Gece sular buz tutmuş. Alışkın olmadığımız bir ayaza uyandık bu sabah. İşi giden insanlar iyice paltolarına, kabanlarına, montlarına gömülmüşlerdi. Böyle zamanlarda küçülmek, ayazdan saklanmak, giysilerin sıcak derinlerine inmek istiyor insan. Benim canımsa soba çekiyor. Karnında kocaman kırmızı bir çember… Henüz kabuk bağlamamış bir yara gibi taze… Oda kızgın demir ve odun koksun. Sobadan devam edip kestane patlatmaya da hiç niyetim yok. Üzerinde mandalina, portakal kabukları tüttürmeyi de… Sabah sabah hiç sırası değil. Bir çaydanlık fokurdasın yeter.
Bu gece sular yeniden buz tutacakmış. Ne hali varsa görsün. Ben böyle gecelerde yolcu bekleyenlere üzülürüm. Araba, vapur, tren bekleyenlere… Durdukça üşürsün, bekledikçe donarsın. Dakikalar uzayıp gider. Yürümek istersin ama bekleme yerinden uzaklaşamazsın. Bizi tutsak eden ayaz mı? Soğuk mu? Sıcak olan her şey birden olağanüstü değerlenir. Bir bardak çay, bir kase çorba. Fırından taze çıkmış bir ekmek. Dumanı üstünde, kabuğu kıtır kıtır…

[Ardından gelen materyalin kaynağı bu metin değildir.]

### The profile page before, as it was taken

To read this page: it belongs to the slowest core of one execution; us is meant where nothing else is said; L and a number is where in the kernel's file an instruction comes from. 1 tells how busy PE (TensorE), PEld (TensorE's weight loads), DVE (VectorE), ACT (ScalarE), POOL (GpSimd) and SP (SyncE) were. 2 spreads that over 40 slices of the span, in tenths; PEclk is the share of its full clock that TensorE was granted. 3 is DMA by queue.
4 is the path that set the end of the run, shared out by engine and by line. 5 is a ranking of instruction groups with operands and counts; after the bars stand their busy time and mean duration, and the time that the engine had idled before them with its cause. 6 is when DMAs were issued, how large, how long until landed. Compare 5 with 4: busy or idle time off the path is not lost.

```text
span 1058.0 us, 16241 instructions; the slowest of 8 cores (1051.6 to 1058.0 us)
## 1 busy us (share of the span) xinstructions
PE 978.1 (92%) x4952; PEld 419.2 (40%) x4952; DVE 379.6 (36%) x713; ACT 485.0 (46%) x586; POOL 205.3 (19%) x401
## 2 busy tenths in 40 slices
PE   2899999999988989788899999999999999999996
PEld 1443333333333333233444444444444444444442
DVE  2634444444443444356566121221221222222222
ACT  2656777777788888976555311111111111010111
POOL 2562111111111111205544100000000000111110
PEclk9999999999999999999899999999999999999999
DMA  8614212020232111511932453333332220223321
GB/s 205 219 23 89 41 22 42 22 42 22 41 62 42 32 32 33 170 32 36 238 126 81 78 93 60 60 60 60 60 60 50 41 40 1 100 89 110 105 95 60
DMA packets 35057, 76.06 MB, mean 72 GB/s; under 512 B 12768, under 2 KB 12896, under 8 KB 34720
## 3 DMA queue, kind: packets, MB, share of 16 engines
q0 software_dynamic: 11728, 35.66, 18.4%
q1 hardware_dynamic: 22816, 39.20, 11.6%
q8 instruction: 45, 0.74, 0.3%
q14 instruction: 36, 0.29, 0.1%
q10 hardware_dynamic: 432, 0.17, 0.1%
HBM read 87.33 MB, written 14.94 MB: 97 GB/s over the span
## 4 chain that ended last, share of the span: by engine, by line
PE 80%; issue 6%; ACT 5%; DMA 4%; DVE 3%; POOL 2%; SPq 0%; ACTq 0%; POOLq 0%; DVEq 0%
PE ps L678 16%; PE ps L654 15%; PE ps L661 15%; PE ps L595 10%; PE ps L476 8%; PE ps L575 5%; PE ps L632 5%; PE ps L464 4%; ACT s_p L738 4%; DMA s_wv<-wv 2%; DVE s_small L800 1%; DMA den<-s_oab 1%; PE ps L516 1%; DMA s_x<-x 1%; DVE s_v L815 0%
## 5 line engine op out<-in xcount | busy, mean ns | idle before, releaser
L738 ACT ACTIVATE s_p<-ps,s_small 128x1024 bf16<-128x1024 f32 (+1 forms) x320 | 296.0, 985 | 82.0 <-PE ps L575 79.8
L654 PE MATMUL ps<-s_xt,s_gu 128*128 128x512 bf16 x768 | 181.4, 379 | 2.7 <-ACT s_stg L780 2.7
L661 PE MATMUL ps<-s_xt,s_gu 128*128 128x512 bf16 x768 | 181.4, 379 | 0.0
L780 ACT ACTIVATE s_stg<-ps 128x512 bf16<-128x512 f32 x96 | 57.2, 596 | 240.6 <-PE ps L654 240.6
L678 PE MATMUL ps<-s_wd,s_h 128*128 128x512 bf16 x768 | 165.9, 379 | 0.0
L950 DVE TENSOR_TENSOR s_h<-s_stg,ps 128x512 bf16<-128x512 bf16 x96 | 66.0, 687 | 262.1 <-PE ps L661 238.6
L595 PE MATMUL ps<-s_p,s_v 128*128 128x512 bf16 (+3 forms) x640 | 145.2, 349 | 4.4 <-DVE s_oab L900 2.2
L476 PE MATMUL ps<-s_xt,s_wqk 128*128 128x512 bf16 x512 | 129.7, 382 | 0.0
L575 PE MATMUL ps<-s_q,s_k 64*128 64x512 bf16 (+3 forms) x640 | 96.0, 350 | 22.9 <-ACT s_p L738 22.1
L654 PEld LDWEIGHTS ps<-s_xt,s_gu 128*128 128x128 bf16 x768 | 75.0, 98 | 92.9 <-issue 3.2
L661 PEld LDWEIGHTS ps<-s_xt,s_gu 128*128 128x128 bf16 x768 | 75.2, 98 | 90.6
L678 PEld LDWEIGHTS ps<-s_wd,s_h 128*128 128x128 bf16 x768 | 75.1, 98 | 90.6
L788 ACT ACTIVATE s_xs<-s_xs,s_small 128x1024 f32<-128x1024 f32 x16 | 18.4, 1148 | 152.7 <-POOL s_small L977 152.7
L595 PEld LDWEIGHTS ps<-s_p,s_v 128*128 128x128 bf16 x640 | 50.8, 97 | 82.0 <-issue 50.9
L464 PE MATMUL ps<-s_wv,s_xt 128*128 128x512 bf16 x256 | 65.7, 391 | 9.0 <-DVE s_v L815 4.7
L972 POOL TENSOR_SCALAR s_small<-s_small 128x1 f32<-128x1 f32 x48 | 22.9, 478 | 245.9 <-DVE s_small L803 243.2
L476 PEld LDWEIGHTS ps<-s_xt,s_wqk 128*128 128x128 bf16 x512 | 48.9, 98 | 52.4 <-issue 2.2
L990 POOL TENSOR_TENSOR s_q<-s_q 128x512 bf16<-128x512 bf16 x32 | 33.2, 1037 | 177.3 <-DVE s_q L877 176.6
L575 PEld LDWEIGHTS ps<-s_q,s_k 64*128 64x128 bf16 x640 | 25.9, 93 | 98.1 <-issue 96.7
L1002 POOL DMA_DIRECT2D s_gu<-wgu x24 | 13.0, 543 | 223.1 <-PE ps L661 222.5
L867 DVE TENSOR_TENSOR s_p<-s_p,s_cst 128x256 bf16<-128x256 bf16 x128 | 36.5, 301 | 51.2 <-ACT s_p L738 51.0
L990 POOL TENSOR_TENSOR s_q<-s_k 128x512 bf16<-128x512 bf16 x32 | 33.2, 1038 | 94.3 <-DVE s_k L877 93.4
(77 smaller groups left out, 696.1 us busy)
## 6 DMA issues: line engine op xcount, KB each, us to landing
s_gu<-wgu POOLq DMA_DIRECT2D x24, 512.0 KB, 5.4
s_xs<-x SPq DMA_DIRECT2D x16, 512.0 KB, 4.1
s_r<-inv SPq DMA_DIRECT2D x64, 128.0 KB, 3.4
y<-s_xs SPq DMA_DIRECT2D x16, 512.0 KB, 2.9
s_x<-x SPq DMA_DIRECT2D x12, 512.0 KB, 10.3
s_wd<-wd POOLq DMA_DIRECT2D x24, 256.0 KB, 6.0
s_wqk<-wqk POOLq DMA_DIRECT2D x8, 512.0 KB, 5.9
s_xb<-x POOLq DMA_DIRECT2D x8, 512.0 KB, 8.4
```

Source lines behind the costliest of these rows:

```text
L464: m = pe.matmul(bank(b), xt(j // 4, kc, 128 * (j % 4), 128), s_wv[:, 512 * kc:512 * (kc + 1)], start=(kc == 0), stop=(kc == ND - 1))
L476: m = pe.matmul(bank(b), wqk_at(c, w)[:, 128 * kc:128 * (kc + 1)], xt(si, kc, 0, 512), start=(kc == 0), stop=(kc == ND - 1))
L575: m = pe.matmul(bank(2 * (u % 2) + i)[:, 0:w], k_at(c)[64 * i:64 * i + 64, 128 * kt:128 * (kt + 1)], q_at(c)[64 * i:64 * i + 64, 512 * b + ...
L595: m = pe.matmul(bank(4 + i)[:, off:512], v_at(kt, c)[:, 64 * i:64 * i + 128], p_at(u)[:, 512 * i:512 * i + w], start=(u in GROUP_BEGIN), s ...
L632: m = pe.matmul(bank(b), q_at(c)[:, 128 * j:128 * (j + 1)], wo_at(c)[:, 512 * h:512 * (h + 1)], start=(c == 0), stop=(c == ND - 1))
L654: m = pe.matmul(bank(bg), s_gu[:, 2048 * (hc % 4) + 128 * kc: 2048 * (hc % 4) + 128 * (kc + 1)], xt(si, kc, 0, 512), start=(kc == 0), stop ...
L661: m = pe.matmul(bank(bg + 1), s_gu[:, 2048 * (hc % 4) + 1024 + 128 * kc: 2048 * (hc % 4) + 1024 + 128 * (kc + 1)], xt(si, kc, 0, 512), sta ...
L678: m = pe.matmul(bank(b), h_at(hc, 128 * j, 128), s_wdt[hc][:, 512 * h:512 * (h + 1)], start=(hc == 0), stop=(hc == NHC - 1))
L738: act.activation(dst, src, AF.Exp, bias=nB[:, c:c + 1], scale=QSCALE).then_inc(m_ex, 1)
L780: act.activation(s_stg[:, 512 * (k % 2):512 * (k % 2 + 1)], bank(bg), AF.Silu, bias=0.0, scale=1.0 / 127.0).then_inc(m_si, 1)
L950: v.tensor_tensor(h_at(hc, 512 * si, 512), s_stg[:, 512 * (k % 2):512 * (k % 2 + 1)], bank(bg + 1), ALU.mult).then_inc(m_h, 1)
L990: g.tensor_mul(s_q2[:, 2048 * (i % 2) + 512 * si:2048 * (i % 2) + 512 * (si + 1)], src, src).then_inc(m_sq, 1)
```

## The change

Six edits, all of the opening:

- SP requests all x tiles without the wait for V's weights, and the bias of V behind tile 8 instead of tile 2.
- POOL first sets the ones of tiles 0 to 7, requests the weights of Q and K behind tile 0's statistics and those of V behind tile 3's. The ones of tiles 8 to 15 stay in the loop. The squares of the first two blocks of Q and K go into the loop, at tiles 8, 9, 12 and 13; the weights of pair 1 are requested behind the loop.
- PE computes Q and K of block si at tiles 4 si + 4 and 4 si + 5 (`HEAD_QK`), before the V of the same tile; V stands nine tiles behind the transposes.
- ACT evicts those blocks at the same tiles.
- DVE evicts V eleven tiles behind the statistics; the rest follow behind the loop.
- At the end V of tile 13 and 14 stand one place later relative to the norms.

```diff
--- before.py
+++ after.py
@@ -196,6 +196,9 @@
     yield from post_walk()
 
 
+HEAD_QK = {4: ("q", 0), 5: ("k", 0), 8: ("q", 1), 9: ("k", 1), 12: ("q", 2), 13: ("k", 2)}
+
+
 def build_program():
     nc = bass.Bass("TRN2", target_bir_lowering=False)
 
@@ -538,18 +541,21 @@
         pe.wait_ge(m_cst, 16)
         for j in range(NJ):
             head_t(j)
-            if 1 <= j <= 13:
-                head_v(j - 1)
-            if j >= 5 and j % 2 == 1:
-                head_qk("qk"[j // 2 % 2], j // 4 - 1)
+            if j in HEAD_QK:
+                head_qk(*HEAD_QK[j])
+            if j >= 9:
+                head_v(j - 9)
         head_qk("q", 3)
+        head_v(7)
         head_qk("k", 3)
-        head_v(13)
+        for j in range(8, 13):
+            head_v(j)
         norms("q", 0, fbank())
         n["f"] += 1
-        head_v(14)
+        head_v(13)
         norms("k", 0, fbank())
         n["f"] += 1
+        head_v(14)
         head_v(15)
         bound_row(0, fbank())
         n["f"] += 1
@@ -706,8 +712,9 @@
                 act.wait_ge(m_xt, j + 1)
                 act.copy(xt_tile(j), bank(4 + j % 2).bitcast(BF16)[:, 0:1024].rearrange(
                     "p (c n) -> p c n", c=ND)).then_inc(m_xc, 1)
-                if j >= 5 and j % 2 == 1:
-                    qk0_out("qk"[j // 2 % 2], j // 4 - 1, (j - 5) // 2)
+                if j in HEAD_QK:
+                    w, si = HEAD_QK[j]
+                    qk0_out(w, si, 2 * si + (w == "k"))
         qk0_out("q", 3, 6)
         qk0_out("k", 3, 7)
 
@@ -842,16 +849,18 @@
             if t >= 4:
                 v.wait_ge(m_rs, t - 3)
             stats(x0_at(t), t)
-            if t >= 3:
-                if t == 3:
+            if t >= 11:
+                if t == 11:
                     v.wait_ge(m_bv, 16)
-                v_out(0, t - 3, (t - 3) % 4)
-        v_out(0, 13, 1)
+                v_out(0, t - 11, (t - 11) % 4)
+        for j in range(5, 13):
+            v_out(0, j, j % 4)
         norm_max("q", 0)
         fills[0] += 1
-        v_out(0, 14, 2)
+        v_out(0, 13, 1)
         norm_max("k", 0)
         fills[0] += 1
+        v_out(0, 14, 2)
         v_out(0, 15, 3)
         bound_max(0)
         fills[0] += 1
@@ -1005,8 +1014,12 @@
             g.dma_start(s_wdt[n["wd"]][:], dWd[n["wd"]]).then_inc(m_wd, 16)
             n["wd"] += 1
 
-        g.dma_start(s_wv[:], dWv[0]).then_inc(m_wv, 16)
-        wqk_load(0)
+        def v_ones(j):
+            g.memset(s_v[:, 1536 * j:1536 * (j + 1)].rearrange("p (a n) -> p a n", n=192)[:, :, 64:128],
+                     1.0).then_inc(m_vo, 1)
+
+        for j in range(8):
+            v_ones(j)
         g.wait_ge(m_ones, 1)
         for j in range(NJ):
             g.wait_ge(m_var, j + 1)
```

Bu gece sokaklar yine ayaza kesecekmiş. Sokak lambaları üşür mü acaba? Pencereleri karanlık evler, dar gece kondu sokakları. Kediler, köpekler, kumrular, güvercinler ve kargalar. Kaldırımları bekleyen turunçlar, palmiyeler veya dişbudaklar. Yalnız olanlar daha çok üşür diyorlar. Pişmanlıklarıyla yaşayanlar… Sen üşüme emi. Sık dişini biraz. Cemreler bütün kışları söküp atar.